** Provided records follows **
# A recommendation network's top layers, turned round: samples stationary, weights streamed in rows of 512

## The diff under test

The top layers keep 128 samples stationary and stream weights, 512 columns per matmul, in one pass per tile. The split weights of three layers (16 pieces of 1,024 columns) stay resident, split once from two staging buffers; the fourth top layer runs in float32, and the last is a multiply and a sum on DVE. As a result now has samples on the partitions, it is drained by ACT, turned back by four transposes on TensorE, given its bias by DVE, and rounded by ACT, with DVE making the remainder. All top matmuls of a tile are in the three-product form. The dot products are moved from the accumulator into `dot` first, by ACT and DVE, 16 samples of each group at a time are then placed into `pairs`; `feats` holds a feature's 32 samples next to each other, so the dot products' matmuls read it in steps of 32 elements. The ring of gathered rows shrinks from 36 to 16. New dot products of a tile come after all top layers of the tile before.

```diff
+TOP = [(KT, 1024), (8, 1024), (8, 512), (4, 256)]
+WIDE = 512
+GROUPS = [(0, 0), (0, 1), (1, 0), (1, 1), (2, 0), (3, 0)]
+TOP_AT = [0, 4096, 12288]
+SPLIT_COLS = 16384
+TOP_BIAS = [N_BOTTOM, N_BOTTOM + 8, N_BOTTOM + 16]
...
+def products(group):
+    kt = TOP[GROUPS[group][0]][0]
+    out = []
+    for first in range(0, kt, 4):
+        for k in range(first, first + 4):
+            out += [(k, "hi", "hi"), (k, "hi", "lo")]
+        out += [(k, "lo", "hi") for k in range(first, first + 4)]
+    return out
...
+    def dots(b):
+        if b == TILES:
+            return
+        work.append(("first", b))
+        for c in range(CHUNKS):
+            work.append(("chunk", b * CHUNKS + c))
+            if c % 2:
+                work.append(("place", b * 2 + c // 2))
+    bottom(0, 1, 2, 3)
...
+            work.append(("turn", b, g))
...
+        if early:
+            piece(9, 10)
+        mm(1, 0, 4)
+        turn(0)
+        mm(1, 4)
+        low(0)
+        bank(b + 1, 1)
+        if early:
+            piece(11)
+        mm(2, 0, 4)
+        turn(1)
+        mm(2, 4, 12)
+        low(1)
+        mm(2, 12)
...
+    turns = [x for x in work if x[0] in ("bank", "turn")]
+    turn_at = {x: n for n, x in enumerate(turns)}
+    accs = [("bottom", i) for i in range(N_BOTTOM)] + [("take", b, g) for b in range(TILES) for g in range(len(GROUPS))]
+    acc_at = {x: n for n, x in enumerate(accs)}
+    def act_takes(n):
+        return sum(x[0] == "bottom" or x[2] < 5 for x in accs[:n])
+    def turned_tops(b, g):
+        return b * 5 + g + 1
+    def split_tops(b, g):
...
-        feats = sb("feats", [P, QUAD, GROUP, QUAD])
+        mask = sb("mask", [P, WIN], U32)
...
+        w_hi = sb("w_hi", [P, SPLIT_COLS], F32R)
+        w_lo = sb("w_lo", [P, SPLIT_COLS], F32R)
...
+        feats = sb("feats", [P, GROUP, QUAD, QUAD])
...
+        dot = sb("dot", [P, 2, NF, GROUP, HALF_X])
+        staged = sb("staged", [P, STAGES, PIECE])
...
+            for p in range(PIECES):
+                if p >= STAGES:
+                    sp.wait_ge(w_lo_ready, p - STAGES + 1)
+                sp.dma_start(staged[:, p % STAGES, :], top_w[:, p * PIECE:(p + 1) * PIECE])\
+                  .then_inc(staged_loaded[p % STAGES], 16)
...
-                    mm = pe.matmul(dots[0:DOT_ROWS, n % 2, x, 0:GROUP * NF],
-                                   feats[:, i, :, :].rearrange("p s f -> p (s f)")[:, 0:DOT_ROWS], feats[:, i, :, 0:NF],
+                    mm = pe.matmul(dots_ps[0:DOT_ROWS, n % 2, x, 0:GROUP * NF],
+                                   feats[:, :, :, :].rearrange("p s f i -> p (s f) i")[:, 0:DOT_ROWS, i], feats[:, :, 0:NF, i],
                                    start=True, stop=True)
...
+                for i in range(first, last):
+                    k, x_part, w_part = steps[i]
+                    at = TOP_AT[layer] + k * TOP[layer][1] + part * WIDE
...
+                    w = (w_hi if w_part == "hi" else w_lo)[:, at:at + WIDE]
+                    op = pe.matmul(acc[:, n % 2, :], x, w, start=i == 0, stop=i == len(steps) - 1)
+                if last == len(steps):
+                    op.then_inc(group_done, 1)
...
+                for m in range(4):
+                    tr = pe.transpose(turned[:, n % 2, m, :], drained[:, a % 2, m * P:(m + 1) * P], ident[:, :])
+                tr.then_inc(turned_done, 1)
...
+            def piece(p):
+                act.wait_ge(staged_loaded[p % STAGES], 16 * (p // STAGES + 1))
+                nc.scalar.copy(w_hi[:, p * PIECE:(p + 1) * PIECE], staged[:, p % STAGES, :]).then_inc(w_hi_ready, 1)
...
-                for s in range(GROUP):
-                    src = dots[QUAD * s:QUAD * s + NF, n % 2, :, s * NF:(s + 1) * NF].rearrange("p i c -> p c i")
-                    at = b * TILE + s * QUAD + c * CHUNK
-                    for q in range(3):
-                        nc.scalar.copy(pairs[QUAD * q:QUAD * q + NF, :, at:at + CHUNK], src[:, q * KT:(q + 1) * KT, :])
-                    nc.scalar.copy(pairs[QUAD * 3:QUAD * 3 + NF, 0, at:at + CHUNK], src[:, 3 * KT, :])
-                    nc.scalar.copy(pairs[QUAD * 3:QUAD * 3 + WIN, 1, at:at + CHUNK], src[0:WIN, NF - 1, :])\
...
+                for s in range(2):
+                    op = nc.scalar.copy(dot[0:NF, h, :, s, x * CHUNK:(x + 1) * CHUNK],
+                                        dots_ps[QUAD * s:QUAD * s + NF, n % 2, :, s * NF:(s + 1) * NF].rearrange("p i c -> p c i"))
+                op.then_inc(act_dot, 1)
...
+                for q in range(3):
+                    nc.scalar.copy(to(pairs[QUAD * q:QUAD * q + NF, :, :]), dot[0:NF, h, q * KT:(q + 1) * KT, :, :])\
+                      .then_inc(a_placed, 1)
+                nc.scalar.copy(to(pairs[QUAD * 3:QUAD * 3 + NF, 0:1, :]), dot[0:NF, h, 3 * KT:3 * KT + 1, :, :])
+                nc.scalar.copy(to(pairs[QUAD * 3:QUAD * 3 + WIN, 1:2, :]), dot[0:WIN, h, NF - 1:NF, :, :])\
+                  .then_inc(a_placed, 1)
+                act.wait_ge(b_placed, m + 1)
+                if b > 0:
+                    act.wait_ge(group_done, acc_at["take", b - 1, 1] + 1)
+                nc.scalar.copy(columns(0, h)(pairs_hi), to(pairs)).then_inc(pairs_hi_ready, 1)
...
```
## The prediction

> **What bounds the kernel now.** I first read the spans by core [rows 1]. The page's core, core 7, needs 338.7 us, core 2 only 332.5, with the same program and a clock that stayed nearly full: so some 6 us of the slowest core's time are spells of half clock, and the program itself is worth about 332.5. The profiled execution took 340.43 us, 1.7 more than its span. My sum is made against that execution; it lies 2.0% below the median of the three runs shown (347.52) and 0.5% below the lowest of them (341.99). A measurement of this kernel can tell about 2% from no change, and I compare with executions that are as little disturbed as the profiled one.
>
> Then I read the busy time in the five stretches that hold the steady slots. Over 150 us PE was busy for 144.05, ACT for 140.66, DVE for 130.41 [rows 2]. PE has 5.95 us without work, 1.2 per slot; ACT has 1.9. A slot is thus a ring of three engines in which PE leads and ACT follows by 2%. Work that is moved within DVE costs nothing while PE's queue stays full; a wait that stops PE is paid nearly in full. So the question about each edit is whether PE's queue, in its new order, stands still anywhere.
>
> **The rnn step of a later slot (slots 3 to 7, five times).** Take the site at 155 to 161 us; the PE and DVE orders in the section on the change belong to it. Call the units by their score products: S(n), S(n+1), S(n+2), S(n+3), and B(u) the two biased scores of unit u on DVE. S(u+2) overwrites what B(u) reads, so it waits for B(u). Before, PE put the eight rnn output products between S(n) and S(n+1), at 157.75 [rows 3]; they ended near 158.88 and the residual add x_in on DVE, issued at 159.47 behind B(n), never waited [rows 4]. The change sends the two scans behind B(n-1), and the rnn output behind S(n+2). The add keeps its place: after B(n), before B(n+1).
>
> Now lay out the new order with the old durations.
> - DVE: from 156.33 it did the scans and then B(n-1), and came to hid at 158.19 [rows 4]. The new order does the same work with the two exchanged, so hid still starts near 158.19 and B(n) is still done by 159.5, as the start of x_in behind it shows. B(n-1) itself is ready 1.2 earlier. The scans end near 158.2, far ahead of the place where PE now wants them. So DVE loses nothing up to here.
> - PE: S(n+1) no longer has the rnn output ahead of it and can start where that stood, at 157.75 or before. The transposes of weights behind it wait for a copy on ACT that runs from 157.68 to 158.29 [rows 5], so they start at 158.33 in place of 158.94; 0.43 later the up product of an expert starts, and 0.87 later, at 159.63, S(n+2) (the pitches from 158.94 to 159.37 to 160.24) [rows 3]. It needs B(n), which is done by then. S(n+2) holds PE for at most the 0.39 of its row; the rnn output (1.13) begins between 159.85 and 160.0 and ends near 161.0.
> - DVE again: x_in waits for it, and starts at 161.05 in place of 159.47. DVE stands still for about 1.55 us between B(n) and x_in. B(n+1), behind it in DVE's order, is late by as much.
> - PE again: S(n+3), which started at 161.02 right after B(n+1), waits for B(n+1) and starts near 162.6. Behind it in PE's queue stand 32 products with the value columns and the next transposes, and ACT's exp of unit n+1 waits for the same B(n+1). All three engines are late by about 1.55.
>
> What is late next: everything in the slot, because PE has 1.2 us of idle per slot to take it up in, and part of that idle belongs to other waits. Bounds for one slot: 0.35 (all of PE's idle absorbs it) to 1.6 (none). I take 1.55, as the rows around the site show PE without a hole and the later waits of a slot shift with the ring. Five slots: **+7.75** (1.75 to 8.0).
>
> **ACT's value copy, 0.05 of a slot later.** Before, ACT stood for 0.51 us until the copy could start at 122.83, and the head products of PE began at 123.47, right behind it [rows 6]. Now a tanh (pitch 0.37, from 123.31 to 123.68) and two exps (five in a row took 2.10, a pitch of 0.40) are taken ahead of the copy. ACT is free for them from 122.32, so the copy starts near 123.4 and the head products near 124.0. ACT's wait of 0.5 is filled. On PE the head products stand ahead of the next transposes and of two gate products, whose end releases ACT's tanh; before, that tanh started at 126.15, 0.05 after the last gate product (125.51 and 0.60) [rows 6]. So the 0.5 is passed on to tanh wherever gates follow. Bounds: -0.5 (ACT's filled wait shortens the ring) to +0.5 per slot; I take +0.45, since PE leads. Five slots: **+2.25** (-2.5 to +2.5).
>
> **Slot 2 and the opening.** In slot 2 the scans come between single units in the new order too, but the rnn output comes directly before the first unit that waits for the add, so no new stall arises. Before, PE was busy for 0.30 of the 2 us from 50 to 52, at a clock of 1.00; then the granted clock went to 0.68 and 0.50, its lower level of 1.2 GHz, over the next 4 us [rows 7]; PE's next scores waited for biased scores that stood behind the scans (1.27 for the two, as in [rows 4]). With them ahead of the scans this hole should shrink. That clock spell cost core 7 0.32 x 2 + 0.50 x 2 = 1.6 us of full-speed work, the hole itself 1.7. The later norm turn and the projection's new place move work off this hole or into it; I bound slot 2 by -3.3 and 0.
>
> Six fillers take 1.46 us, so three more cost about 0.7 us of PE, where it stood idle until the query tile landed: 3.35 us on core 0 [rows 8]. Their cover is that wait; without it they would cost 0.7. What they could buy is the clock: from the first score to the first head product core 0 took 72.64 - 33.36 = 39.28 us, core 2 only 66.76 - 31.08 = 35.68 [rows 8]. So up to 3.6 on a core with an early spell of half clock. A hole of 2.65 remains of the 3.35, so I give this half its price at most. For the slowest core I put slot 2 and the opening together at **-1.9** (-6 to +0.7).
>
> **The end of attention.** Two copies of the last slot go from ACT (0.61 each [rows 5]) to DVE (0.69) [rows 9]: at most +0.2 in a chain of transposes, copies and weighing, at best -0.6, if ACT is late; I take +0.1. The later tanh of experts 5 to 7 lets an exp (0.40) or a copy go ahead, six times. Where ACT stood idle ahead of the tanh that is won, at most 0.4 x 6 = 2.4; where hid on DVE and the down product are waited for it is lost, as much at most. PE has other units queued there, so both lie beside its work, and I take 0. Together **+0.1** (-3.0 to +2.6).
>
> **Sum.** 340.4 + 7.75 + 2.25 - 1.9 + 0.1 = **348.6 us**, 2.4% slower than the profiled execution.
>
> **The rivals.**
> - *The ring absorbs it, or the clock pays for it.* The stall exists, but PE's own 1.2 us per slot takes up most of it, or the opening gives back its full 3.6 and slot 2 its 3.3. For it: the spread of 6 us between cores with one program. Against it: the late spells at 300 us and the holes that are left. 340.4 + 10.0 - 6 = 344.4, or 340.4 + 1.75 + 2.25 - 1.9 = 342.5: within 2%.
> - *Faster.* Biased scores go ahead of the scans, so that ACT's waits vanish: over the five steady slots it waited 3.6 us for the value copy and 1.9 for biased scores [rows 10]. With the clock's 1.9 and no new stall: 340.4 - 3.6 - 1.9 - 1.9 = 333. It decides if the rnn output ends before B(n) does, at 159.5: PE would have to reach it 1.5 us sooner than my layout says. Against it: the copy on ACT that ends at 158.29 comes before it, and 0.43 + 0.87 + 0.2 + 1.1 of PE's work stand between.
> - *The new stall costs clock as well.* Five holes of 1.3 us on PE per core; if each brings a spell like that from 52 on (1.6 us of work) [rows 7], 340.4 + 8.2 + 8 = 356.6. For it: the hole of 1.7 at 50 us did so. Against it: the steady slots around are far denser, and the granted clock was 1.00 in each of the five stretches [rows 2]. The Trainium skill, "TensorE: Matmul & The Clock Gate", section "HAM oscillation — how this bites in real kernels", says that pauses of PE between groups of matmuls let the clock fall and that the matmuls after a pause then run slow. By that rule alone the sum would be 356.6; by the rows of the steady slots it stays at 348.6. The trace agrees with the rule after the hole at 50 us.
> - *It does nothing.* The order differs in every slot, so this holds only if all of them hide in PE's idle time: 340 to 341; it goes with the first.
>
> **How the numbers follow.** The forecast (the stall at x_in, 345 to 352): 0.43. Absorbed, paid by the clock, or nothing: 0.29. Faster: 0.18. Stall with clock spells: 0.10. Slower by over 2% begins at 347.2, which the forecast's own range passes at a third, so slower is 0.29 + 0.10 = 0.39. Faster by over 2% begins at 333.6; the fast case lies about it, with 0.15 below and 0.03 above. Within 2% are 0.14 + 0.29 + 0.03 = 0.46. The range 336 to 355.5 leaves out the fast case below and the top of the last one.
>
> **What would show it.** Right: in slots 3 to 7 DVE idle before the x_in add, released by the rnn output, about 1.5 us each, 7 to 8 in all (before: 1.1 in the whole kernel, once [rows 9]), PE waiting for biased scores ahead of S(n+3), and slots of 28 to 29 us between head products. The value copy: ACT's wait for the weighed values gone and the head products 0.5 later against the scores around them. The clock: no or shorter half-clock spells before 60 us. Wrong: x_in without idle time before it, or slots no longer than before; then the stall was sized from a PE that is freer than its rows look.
** End of Provided records **
> [Exercise prompt] Scan the material for the word "bank". Return every line where it is found.

> [Your solution]
+        bank(b + 1, 1)
+    turns = [x for x in work if x[0] in ("bank", "turn")]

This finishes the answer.